If your store doesn't implement the atomic method your chosen strategy needs (recordFailureAtomic or recordOutcomeAtomic) or claimTrial, redeye logs a one-time warning per missing capability and falls back to a non-atomic get-then-set — it still works, just without the atomicity/exclusivity guarantee for that piece.

Split-brain: what's prevented, and what isn't

There's no split-brain among your app instances in the classic sense, because instances never hold independent authoritative state to write from — every state-changing decision goes through the store, and the two local caches (openCacheRefreshMs, localCache) exist only to skip reading it before an already-known-safe decision, never to substitute for it. The store is the only "brain"; instances are just readers/writers of it, some of the time from a recent, bounded-staleness memory of what they last read instead of asking again.

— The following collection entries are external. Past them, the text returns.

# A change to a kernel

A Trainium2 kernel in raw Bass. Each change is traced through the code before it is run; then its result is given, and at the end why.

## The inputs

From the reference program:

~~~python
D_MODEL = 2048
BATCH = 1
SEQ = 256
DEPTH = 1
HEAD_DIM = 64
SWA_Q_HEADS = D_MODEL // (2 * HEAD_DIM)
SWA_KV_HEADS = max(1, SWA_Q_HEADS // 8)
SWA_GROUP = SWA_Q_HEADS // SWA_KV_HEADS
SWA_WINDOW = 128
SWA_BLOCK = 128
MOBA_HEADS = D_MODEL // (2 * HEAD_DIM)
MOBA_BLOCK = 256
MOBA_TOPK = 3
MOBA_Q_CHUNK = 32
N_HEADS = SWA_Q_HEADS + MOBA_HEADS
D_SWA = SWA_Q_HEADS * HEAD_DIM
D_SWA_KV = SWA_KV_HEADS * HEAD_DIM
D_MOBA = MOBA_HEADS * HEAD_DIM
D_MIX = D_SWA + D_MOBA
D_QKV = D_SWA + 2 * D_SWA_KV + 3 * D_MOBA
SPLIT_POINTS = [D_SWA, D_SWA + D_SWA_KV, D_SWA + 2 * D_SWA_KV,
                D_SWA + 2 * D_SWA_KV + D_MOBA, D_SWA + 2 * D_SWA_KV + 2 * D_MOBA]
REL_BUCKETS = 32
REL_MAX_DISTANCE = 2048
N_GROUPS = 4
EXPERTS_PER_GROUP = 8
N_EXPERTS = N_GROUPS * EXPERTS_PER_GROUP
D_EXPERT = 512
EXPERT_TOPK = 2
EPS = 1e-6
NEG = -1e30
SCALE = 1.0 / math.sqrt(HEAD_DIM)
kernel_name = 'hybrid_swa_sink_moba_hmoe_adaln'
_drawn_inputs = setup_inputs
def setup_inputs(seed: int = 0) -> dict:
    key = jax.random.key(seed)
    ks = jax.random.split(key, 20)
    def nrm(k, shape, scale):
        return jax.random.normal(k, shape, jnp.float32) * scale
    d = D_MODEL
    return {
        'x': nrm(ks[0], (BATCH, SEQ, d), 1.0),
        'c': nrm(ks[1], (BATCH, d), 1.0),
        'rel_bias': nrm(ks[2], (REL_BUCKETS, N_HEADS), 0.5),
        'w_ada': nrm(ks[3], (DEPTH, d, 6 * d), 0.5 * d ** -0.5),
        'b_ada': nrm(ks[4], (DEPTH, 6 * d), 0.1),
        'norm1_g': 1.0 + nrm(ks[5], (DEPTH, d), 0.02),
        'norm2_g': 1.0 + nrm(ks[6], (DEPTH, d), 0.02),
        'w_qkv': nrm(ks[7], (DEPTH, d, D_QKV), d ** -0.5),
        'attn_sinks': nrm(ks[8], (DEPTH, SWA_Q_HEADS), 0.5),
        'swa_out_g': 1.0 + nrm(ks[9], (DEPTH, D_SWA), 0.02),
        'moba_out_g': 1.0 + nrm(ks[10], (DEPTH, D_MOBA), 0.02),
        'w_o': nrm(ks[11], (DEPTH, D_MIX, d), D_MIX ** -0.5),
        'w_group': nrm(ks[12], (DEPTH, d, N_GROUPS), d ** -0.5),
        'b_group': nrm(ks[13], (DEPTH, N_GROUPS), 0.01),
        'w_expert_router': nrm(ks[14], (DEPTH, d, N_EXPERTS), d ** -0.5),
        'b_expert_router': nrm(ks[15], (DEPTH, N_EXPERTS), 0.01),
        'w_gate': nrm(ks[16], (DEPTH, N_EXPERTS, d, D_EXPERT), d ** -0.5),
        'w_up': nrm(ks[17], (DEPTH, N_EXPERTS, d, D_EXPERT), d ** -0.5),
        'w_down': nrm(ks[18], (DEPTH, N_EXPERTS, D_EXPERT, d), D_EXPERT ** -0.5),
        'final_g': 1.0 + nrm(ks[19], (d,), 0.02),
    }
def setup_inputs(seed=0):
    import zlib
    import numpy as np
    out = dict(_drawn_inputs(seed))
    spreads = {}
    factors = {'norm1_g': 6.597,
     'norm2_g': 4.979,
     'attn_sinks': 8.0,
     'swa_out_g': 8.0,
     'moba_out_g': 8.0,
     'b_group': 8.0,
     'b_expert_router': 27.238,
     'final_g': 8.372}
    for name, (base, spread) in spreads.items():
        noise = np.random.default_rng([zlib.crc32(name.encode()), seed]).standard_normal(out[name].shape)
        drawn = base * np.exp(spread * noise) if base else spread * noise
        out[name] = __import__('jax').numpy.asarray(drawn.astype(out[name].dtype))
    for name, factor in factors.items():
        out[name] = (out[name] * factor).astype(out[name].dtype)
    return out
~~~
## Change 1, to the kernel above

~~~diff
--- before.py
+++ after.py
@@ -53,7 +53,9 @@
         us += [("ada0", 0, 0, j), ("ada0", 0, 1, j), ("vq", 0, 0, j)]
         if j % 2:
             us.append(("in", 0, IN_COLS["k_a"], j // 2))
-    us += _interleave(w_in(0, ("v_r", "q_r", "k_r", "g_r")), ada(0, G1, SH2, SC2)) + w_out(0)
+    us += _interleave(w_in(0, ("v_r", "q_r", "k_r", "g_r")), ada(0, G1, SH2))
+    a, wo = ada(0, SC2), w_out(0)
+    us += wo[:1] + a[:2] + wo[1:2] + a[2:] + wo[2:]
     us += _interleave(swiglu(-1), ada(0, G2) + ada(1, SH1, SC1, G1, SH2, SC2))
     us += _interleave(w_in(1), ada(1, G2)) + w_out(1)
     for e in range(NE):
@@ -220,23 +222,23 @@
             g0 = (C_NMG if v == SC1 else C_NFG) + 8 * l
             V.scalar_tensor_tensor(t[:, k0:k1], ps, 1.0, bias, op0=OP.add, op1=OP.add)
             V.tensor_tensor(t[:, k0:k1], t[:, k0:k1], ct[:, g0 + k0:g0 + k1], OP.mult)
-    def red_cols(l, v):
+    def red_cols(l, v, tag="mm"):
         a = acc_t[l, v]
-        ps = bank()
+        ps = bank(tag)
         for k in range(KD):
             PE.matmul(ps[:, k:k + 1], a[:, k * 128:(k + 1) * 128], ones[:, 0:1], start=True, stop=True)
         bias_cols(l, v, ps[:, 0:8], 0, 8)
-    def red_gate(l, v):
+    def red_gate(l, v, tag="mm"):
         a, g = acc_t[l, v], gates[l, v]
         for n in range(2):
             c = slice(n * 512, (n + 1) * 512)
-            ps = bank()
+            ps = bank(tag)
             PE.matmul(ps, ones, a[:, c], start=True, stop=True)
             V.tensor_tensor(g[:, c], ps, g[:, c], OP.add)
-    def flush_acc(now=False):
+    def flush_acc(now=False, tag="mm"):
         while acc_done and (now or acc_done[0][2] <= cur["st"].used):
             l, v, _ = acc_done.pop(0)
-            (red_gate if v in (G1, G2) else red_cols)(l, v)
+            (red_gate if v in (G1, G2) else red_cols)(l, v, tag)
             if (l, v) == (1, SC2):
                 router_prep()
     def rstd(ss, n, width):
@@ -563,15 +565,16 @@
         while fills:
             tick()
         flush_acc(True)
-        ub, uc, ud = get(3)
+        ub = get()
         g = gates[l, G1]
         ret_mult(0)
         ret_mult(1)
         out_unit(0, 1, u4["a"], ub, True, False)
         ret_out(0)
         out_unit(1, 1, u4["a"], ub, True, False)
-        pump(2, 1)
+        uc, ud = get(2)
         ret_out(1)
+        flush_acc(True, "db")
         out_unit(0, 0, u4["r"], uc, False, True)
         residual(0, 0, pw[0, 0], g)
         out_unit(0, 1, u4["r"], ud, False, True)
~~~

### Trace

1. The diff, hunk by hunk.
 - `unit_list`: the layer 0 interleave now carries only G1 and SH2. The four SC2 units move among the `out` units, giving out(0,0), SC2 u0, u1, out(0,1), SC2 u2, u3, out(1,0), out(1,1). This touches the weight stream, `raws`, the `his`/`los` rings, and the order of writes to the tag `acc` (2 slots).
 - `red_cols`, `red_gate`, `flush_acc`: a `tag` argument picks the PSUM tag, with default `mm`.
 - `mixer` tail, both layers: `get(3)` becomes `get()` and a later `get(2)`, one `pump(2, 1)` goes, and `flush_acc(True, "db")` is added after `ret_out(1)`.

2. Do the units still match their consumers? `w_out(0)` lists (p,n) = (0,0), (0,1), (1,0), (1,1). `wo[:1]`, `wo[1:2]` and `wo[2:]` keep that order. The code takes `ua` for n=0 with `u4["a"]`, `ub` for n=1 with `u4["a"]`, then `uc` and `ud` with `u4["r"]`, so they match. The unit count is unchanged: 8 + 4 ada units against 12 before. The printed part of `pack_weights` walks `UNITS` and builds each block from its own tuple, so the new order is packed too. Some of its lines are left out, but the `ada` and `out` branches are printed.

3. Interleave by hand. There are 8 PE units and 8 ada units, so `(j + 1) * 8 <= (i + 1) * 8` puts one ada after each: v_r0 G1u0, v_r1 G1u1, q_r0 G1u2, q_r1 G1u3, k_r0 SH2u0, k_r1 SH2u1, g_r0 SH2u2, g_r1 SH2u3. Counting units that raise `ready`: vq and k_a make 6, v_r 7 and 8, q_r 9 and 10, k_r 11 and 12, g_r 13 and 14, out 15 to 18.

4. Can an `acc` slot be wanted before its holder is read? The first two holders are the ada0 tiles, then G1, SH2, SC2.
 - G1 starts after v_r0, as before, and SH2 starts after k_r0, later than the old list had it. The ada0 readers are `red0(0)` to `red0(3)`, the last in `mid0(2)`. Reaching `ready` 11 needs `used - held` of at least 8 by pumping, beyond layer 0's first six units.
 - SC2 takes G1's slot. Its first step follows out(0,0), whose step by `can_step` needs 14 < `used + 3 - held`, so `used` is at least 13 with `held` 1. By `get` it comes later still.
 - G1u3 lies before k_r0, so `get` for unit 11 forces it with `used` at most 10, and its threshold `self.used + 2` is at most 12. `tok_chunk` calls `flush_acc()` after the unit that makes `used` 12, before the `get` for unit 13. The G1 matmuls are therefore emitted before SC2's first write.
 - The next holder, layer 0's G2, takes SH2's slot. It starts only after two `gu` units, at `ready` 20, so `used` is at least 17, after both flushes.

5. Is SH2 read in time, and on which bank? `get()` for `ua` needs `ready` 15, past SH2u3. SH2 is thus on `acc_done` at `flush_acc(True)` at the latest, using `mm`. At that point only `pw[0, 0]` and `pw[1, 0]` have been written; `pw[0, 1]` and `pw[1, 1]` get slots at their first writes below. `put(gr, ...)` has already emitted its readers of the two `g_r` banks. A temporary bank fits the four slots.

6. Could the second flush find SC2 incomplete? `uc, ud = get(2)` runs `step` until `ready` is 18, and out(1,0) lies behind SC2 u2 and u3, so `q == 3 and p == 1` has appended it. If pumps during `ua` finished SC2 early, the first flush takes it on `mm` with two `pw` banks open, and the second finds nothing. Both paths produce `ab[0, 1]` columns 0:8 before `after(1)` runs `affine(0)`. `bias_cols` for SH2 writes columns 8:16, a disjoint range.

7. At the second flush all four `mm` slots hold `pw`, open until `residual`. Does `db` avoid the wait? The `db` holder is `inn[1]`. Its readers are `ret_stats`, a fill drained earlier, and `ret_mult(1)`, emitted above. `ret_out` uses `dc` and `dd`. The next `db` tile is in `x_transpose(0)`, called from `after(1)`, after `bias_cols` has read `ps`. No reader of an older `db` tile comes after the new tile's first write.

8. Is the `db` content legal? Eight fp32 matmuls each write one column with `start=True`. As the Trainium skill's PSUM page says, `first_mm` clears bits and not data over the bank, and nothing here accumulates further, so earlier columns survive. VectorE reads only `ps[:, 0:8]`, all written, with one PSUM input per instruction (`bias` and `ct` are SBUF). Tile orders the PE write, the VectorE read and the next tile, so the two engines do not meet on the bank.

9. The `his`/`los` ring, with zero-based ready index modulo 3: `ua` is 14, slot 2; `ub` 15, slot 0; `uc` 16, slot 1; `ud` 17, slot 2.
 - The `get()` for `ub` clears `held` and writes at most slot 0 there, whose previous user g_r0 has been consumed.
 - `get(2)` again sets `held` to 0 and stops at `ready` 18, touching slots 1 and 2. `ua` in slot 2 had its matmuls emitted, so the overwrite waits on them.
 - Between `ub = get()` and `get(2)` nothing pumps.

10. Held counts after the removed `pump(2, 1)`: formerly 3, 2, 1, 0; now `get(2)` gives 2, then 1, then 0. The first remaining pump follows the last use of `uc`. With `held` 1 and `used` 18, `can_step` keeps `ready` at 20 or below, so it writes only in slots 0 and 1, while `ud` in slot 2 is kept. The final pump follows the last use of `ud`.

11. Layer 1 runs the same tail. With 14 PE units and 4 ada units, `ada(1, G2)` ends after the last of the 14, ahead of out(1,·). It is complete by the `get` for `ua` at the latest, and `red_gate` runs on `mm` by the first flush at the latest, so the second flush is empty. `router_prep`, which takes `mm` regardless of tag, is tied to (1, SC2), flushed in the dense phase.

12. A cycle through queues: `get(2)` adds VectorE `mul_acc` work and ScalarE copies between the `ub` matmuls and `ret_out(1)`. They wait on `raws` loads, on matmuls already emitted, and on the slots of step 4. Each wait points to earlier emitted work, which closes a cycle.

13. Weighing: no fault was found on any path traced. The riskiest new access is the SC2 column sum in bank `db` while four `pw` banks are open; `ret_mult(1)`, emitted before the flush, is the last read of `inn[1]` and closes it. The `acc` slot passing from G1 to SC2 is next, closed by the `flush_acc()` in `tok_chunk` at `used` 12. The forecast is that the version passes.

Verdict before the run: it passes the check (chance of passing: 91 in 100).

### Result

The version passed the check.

Two mechanisms enforce agreement on the common path:

  • Atomic writes. recordFailureAtomic/recordOutcomeAtomic run as one Lua script — GET, decode, increment, decide, SET — inside Redis's single-threaded execution, so two instances failing at the same instant can't both read the same count and both write the same increment.
  • Exclusive trial claim. claimTrial is a SET ... NX, which Redis resolves atomically, so exactly one instance ever runs the half-open recovery probe — never two instances simultaneously deciding they're the one testing recovery.

So the design doesn't eliminate split-brain so much as route around it: it pushes the single-arbiter requirement onto the store and never lets an instance act on stale local state instead of asking the store. That said, there are real, narrow windows where instances can still disagree — each one is a deliberate availability-over-consistency choice, not a hidden gap:

  • An instance partitioned from the store fails open independently (item 9 below) — during the partition, that one instance's view of the breaker can genuinely diverge from the rest of the fleet's.
  • A claimTrial error can rarely produce two "winners" (item 10 below) — a narrow window traded for never permanently wedging the breaker open.
  • A slow trial outliving its claim's TTL is the more likely way to get two concurrent trials (item 11 below) — routine for a slowly-recovering dependency, not rare like item 10.
  • The store's own replication/failover consistency is inherited, not solved (item 12 below) — this library adds no consensus layer on top of whatever your Redis deployment already guarantees.
  • Clock skew causes timing disagreement, not state disagreement (item 3 below) — it can shift exactly when a trial becomes eligible, but it cannot cause a double-trial, since that's arbitrated by the store, not by comparing clocks.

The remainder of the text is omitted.